Magdi Ismail, Aisha Metwally, Adel Farghaly, John Bruce, Liang-Feng Tao AND James L. Bennett
Department of Parasitology, Zagazig University School of Medicine, Zagazig, Egypt; Theodor Bilharz Research Institute, Department of Pharmacology, Warrak El-Hadar, Imbaba, Giza, Egypt; Center for Tropical Diseases, University of Massachusetts at Lowell, Lowell, Massachusetts; Department of Pharmacology and Toxicology, Michigan State University, East Lansing, Michigan

To determine if resistance/tolerance to the antischistosomal drug praziquantel (PZQ) is appearing in Egyptian villages within the Nile delta region, where it has been used extensively, we treated 1,607 infected villagers and observed that 321 required one additional treatment while 89 villagers required two additional treatments; 24 of the 89 were still not cured after a third dose of this drug. Eggs were isolated from fecal samples and serum was isolated from blood taken from seven villagers successfully treated after a single dose and from 14 villagers not successfully treated after two or three doses of PZQ. The eggs were used to establish infections in mice (isolates), which were then treated six weeks after infection with three different doses of PZQ. Serum was used to determine the concentration of PZQ in the infected humans. Three of the egg isolates from the 14 villagers that could not be treated with three doses of PZQ produced infections in mice that were statistically less responsive to PZQ when compared with isolates obtained from patients that were cured after a single dose of this drug.

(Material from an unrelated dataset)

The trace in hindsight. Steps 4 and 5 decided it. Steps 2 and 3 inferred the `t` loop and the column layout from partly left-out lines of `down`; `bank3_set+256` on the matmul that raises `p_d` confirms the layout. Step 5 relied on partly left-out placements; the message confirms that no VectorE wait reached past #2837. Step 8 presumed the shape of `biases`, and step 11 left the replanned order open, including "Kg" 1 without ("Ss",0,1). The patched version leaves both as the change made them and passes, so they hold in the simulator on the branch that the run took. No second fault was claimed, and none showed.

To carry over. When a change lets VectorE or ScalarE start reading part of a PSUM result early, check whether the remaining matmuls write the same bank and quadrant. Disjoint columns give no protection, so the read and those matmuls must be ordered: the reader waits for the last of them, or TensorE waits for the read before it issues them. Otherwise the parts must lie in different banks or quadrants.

Pharmacokinetic parameters were the same in patients treated successfully after a single dose versus those not treated successfully following two or three doses, thus eliminating the possibility that poor cure rates among infected villagers was due to a decrease in PZQ bioavailability. From our data, approximately 1–2.4% of the villagers treated with PZQ could not be completely cured of their infection and three of every 1,000 treated villagers may harbor parasites that can tolerate high doses of PZQ. These results indicate that the extensive use of PZQ in the Nile delta region of Egypt has not resulted in a dramatic change in the efficacy of this drug. The isolation of schistosomes that are less susceptible to PZQ may be a warning signal that will require establishment of a monitoring system, similar to the one we have developed, to determine if the precentage of patients that cannot be cured by PZQ is increasing. Furthermore, if that percentage begins to increase over time, it will be critical to determine, by pharmacologic methods reported in this study, whether isolates obtained from uncured patients are becoming increasingly resistant to PZQ.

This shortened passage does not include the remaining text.